SELECTED REFERENCES:

Legates, D. R. and C. J. Willmott (1990a) Mean Seasonal and Spatial Variability Global Surface Air Temperature. Theoretical and Applied Climatology , 41, 11-21.

Legates, D. R. and C. J. Willmott(1990b) Mean Seasonal and Spatial Variability in Gauge-Corrected, Global Precipitation. International Journal of Climatology, 10, 111-127.

Shepard, D. (1968) A two-dimensional Interpolation function for irregularly-spaced Data. Proceedings, 1968 ACM National Conference, 517-523.
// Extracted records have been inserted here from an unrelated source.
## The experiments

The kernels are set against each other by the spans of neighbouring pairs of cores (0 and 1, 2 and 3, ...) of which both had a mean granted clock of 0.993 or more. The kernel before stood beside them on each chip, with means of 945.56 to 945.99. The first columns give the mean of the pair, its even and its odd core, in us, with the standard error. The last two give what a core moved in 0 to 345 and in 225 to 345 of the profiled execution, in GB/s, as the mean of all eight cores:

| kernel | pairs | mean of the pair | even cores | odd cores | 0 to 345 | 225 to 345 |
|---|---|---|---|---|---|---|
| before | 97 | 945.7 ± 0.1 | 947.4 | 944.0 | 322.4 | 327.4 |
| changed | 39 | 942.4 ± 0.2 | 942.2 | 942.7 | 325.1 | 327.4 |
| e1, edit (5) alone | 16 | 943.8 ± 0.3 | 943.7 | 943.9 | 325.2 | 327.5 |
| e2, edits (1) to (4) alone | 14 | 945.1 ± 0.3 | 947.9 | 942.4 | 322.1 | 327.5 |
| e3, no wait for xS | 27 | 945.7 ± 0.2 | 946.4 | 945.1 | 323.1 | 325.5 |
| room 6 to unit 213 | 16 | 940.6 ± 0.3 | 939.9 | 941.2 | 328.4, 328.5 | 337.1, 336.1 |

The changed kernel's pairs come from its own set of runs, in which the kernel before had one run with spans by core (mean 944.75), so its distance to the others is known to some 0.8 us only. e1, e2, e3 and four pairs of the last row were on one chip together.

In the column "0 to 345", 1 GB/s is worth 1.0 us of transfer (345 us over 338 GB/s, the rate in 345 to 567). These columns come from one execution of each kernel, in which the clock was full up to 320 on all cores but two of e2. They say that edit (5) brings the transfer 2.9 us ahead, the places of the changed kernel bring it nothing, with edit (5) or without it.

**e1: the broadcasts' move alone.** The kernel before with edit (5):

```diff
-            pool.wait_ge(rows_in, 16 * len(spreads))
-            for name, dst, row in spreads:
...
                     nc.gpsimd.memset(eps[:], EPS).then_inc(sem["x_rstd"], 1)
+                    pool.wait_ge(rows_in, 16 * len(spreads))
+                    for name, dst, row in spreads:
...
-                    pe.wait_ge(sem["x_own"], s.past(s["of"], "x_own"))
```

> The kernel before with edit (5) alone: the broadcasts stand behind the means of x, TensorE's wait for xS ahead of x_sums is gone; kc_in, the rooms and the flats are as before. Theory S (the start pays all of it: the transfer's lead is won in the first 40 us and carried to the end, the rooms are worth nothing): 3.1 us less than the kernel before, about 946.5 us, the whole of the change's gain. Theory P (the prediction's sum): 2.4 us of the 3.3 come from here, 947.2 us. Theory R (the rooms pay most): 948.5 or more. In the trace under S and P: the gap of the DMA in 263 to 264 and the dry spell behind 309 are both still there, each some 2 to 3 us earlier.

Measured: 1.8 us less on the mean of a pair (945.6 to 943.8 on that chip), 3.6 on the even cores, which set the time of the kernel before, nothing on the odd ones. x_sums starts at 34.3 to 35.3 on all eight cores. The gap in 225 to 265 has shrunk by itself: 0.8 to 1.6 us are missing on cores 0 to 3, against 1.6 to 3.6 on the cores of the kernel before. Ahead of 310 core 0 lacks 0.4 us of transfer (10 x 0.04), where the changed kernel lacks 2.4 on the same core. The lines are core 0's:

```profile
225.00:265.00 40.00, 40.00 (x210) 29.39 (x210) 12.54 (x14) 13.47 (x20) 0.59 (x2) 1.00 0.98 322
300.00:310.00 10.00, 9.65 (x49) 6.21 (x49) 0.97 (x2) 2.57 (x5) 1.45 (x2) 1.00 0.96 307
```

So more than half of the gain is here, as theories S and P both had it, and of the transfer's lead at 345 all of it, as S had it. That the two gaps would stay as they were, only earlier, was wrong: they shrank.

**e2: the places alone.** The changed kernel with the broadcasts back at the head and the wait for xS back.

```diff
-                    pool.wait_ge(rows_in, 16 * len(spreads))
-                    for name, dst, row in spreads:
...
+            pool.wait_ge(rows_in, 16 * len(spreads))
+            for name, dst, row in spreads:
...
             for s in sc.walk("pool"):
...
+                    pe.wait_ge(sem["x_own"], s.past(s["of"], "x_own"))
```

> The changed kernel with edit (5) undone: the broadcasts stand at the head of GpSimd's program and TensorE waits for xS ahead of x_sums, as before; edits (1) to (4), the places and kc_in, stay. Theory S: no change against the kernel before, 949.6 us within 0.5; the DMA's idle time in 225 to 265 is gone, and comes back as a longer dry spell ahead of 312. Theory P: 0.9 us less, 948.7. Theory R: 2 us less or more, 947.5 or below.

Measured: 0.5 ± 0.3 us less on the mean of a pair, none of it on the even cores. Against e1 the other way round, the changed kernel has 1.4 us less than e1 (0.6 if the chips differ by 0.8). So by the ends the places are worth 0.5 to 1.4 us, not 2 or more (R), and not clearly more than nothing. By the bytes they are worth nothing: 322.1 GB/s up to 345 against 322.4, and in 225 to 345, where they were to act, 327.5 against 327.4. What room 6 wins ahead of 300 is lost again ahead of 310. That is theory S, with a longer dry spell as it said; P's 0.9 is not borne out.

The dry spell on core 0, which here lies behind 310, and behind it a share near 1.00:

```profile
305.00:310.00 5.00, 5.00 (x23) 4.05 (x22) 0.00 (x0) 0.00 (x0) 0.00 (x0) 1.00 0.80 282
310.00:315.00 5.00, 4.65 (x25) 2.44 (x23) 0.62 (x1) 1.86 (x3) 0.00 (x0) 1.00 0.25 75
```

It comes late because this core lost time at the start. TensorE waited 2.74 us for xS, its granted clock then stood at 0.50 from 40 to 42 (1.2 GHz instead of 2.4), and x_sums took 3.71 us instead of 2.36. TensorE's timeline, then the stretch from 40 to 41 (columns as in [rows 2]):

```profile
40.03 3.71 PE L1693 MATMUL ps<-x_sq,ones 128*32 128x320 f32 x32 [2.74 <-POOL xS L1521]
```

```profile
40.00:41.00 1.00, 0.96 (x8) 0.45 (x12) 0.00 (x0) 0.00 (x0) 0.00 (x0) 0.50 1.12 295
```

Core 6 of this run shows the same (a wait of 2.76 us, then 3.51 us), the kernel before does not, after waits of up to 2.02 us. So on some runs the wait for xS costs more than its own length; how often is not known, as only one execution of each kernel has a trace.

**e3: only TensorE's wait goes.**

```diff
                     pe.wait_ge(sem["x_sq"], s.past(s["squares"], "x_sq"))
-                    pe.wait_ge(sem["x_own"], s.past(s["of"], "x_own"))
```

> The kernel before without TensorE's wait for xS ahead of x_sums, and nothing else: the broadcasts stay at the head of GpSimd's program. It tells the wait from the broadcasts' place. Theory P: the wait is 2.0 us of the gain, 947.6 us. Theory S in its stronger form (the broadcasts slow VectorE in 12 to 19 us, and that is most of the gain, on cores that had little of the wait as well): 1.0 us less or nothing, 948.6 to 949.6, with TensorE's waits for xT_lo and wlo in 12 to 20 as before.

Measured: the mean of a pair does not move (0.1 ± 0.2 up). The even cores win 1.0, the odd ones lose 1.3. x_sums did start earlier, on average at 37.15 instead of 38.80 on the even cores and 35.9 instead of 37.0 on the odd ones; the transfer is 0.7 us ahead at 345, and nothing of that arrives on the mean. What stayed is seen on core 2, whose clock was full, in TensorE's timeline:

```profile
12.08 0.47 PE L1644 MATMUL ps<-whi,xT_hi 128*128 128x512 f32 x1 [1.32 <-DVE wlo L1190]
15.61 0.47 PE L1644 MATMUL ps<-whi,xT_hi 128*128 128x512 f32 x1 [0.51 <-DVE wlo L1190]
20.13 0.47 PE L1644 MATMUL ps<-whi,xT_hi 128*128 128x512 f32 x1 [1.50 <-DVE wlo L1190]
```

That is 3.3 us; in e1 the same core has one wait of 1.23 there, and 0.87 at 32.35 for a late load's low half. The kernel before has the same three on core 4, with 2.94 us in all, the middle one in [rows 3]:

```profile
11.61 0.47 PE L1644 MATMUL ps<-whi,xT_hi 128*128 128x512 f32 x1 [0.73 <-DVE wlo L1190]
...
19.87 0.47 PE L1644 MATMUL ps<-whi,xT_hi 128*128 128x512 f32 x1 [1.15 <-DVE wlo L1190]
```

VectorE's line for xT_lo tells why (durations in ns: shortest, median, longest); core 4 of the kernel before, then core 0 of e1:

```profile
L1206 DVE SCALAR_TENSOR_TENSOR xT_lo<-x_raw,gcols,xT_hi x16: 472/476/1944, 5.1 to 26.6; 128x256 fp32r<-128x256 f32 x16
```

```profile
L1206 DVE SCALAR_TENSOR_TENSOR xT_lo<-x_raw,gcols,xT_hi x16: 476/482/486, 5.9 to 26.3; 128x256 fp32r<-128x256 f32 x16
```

Willmott, C. J., C. M. Rowe and W. D. Philpot (1985) Small-Scale Climate Maps: A Sensitivity Analysis of Some Common Assumptions Associated with Grid-point Interpolation and Contouring. American Cartographer, 12, 5-16.

Willmott, C. J. and K. Matsuura (1995) Smart Interpolation of Annually Averaged Air Temperature in the United States. Journal of Applied Meteorology, 34, 2577-2586.